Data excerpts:
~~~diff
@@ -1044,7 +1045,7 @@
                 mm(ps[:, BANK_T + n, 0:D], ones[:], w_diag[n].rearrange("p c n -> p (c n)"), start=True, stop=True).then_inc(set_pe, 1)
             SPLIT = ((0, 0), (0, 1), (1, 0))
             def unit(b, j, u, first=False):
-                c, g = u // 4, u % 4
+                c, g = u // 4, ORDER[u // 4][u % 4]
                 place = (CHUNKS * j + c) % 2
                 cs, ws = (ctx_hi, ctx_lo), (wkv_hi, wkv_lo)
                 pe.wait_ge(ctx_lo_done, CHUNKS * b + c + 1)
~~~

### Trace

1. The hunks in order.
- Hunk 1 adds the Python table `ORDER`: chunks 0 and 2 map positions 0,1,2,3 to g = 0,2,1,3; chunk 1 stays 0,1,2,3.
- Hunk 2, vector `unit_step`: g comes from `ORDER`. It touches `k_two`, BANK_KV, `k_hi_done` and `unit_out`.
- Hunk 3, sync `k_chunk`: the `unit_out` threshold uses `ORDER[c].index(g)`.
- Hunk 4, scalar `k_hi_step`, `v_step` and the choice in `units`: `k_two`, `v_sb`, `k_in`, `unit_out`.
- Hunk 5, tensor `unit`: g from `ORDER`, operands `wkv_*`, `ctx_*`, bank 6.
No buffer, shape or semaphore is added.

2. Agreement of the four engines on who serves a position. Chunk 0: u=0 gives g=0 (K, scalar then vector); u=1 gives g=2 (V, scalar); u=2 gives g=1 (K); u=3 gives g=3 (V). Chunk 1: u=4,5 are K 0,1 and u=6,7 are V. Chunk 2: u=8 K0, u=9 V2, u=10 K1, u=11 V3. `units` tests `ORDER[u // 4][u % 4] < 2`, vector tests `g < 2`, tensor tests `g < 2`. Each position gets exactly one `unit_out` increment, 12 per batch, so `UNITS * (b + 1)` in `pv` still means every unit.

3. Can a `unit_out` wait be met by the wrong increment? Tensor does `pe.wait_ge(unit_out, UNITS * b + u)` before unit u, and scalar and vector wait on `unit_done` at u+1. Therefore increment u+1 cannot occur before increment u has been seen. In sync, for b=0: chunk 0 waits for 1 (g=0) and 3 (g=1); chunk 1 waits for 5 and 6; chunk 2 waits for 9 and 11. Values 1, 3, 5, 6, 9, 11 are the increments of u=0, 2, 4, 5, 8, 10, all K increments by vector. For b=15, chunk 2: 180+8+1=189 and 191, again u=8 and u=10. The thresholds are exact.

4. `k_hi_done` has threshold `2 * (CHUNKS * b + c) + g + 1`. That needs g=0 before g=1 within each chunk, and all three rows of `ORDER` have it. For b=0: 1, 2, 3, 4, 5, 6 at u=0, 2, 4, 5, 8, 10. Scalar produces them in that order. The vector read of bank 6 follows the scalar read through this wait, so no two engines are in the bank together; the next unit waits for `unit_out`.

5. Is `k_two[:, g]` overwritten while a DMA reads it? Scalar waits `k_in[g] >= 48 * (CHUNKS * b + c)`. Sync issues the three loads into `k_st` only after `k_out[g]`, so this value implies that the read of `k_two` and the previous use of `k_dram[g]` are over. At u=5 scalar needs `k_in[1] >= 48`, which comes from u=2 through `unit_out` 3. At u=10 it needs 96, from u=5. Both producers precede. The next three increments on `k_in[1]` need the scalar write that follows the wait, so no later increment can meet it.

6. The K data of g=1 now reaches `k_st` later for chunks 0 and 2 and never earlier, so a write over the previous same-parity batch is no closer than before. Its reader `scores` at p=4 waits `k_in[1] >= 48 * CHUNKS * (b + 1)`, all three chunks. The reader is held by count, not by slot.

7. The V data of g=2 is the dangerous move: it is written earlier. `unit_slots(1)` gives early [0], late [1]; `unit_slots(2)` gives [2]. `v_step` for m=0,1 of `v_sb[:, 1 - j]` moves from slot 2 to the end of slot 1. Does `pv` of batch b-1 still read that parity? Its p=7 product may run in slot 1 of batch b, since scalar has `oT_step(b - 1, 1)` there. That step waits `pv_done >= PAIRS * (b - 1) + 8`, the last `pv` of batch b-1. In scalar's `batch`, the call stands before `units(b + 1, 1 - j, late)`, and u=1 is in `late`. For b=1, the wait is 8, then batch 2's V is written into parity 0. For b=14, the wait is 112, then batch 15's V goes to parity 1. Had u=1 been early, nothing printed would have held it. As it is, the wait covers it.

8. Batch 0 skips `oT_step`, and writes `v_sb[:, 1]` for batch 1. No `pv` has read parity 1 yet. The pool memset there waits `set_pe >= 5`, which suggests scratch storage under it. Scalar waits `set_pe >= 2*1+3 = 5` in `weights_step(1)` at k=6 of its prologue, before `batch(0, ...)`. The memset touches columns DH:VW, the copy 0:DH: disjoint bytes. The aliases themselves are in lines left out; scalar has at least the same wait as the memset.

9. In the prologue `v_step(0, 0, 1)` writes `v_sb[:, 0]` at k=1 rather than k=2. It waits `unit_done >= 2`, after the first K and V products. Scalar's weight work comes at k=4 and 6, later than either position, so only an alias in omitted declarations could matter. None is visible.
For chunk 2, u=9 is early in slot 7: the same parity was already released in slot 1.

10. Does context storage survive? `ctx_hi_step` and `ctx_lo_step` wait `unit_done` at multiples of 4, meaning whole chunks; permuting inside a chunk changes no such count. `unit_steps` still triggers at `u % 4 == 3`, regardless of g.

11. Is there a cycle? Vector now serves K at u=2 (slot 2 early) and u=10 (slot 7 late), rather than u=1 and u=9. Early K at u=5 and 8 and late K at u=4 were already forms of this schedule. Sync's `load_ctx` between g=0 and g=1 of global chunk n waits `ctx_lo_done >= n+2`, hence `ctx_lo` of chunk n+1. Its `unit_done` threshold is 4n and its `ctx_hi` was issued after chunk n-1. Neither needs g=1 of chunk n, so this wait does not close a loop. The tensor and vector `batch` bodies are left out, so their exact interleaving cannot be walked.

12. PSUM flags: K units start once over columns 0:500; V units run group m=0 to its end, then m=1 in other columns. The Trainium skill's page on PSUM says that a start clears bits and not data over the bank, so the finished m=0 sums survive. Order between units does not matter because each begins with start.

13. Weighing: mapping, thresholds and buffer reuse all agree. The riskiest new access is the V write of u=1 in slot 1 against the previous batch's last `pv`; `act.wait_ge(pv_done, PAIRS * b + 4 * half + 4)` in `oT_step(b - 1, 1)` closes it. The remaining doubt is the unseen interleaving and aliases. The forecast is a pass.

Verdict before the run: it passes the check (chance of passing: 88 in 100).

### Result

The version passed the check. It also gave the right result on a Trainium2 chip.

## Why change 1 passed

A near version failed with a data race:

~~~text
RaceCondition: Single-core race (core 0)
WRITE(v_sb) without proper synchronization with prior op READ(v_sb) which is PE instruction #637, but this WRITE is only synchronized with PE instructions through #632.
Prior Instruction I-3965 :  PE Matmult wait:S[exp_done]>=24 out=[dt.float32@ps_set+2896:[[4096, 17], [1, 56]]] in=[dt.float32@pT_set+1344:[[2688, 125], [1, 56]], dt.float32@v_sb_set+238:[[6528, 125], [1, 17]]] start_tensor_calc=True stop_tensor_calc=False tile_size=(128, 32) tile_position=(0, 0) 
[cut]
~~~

--

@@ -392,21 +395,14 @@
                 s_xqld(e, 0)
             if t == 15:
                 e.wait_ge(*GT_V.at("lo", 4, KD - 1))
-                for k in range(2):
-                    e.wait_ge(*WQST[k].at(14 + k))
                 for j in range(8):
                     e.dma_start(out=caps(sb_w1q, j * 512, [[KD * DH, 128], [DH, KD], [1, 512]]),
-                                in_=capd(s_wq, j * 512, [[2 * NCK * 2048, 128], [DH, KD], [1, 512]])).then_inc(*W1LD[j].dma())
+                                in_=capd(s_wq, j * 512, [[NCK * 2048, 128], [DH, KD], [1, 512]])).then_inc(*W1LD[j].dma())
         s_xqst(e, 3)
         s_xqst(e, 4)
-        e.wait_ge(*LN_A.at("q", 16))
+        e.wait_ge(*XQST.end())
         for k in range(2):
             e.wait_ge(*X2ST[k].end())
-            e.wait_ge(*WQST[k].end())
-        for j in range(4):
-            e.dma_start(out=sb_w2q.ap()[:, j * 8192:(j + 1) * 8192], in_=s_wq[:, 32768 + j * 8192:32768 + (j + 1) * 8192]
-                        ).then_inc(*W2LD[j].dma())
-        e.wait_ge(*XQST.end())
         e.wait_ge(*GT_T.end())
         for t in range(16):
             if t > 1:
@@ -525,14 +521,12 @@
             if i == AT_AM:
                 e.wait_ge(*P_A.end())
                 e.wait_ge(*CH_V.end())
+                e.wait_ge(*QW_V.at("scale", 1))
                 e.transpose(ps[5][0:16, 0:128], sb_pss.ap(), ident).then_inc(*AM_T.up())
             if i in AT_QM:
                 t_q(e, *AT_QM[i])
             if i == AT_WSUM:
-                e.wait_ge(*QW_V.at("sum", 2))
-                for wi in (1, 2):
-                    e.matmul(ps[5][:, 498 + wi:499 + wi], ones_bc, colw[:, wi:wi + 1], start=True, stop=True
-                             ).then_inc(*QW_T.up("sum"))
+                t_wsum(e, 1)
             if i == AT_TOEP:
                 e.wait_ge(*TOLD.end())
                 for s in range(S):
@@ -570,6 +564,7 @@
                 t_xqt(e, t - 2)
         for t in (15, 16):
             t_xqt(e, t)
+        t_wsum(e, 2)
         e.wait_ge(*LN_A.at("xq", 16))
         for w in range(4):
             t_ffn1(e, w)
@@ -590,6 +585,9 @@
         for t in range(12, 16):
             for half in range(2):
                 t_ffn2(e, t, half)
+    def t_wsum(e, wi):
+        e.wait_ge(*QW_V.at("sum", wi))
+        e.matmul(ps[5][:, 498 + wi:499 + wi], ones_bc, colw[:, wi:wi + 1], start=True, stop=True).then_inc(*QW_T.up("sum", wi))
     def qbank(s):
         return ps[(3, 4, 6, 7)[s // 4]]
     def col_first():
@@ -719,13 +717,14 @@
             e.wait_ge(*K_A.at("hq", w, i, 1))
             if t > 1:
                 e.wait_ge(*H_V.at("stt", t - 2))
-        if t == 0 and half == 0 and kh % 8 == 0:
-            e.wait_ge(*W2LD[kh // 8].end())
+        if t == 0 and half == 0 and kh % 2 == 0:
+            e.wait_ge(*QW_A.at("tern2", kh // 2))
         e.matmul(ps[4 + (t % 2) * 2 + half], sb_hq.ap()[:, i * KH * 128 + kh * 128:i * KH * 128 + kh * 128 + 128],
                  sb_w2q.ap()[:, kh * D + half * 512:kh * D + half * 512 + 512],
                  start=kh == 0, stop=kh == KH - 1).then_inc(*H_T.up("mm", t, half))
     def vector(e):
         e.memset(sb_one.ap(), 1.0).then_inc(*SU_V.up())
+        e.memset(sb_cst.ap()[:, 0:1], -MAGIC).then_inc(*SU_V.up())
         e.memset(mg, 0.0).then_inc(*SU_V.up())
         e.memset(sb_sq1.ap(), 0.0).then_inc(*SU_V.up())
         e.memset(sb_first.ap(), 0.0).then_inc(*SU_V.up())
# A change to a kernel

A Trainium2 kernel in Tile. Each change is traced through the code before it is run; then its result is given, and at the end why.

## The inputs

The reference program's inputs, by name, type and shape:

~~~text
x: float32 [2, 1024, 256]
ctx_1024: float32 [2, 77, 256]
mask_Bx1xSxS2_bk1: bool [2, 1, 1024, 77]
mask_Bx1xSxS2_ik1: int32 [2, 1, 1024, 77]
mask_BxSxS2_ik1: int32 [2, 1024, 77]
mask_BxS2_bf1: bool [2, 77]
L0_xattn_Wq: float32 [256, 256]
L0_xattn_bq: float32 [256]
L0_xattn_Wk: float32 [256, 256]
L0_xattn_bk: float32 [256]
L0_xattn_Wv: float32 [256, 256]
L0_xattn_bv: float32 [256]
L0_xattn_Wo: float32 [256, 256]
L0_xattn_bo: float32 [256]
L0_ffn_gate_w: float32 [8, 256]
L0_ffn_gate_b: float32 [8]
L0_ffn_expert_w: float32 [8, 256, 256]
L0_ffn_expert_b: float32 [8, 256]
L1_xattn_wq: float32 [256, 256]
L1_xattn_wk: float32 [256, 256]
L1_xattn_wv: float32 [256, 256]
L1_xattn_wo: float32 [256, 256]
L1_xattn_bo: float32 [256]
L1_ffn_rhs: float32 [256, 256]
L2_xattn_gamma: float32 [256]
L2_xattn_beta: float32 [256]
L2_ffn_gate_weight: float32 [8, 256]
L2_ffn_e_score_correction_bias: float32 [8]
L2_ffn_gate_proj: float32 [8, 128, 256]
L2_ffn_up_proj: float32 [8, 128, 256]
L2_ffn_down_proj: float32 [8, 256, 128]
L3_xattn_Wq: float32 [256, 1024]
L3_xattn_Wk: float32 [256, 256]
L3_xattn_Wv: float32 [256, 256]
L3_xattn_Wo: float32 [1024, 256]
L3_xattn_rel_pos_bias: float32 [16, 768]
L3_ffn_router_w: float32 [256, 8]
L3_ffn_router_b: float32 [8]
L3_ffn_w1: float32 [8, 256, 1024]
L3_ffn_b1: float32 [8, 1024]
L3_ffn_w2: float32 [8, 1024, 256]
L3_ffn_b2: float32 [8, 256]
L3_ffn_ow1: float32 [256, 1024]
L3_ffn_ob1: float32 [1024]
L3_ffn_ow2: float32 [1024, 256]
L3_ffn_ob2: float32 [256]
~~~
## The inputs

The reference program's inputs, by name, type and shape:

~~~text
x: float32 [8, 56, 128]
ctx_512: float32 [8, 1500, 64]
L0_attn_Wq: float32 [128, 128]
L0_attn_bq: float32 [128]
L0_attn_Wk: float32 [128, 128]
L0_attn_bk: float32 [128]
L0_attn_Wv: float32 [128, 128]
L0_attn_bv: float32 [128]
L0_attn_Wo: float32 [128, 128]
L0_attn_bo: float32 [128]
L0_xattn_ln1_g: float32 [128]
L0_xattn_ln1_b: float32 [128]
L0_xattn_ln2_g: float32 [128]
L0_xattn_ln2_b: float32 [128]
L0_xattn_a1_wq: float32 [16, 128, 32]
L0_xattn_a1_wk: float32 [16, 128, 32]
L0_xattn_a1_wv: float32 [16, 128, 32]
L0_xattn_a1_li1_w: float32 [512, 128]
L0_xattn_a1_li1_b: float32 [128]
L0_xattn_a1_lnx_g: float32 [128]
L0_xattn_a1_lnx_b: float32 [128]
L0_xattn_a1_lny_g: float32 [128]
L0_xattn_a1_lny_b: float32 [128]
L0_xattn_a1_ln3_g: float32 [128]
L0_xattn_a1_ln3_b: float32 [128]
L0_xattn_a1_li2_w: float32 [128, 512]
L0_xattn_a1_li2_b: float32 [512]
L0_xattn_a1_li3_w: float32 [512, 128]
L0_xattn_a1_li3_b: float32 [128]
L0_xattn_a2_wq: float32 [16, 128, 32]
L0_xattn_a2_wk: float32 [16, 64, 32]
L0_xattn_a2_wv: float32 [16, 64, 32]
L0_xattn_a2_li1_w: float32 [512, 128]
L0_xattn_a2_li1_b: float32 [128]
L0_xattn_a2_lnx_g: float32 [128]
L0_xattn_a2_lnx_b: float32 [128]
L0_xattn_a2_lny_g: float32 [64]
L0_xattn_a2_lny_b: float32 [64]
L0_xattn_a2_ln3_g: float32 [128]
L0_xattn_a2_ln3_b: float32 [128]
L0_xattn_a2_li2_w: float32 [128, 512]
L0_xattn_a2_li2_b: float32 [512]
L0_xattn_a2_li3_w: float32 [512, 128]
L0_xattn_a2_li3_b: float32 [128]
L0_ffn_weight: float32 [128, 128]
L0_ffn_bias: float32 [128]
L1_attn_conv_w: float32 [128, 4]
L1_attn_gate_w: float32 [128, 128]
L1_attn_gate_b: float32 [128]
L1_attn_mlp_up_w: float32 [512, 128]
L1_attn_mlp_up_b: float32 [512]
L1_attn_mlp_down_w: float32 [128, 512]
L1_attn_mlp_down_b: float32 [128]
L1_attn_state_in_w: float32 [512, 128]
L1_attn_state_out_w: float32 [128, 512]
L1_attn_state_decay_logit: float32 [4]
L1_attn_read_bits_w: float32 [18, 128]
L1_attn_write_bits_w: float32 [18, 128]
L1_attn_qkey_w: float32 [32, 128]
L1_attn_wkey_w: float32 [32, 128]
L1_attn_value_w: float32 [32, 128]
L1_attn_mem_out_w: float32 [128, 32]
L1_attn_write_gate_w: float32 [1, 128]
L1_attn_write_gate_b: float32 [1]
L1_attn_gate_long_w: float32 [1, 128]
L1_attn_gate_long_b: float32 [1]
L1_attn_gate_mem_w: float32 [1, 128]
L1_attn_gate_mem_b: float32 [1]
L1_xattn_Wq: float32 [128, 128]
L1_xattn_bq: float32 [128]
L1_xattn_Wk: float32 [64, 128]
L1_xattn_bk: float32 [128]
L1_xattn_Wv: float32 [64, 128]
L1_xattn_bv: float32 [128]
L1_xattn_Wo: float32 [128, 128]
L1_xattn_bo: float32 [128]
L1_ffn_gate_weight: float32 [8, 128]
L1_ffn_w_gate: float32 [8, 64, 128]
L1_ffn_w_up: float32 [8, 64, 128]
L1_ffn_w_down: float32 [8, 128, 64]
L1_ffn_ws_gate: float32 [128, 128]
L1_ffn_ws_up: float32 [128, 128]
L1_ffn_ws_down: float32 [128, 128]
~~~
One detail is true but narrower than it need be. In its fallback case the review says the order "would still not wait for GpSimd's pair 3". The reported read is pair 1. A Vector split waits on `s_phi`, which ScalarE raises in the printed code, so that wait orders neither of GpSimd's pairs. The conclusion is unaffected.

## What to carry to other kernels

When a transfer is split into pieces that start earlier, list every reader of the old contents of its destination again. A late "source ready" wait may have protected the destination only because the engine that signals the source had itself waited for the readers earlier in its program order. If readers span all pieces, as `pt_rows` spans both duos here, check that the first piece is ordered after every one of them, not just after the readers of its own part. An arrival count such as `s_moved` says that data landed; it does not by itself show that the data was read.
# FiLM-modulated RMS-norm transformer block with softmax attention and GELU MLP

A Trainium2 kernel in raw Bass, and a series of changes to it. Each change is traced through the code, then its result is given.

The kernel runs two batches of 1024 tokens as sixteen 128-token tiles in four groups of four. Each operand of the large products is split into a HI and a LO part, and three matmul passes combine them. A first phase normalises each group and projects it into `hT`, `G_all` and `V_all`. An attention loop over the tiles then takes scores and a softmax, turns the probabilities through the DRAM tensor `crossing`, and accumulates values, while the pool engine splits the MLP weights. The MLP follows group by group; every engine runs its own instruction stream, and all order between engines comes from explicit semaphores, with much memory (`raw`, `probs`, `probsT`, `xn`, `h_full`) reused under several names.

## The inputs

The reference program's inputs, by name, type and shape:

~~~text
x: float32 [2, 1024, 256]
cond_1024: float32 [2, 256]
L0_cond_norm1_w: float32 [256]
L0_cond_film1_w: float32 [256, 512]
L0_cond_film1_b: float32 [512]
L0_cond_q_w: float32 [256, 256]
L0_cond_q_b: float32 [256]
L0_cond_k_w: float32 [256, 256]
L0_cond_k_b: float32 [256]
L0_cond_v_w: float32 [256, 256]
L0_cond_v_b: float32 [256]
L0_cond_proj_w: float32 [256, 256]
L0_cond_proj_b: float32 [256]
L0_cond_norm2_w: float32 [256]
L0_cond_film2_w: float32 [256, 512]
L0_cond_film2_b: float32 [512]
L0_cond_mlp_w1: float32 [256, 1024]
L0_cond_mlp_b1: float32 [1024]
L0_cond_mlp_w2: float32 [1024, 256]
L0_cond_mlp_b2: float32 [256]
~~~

• **Exercise requirements**
Would you please copy exactly the part of the entries above that begins at the line containing "thresholds are exact." and ends at the line containing "That needs g=0", both lines included?

• **Result**
3. Can a `unit_out` wait be met by the wrong increment? Tensor does `pe.wait_ge(unit_out, UNITS * b + u)` before unit u, and scalar and vector wait on `unit_done` at u+1. Therefore increment u+1 cannot occur before increment u has been seen. In sync, for b=0: chunk 0 waits for 1 (g=0) and 3 (g=1); chunk 1 waits for 5 and 6; chunk 2 waits for 9 and 11. Values 1, 3, 5, 6, 9, 11 are the increments of u=0, 2, 4, 5, 8, 10, all K increments by vector. For b=15, chunk 2: 180+8+1=189 and 191, again u=8 and u=10. The thresholds are exact.

4. `k_hi_done` has threshold `2 * (CHUNKS * b + c) + g + 1`. That needs g=0 before g=1 within each chunk, and all three rows of `ORDER` have it. For b=0: 1, 2, 3, 4, 5, 6 at u=0, 2, 4, 5, 8, 10. Scalar produces them in that order. The vector read of bank 6 follows the scalar read through this wait, so no two engines are in the bank together; the next unit waits for `unit_out`.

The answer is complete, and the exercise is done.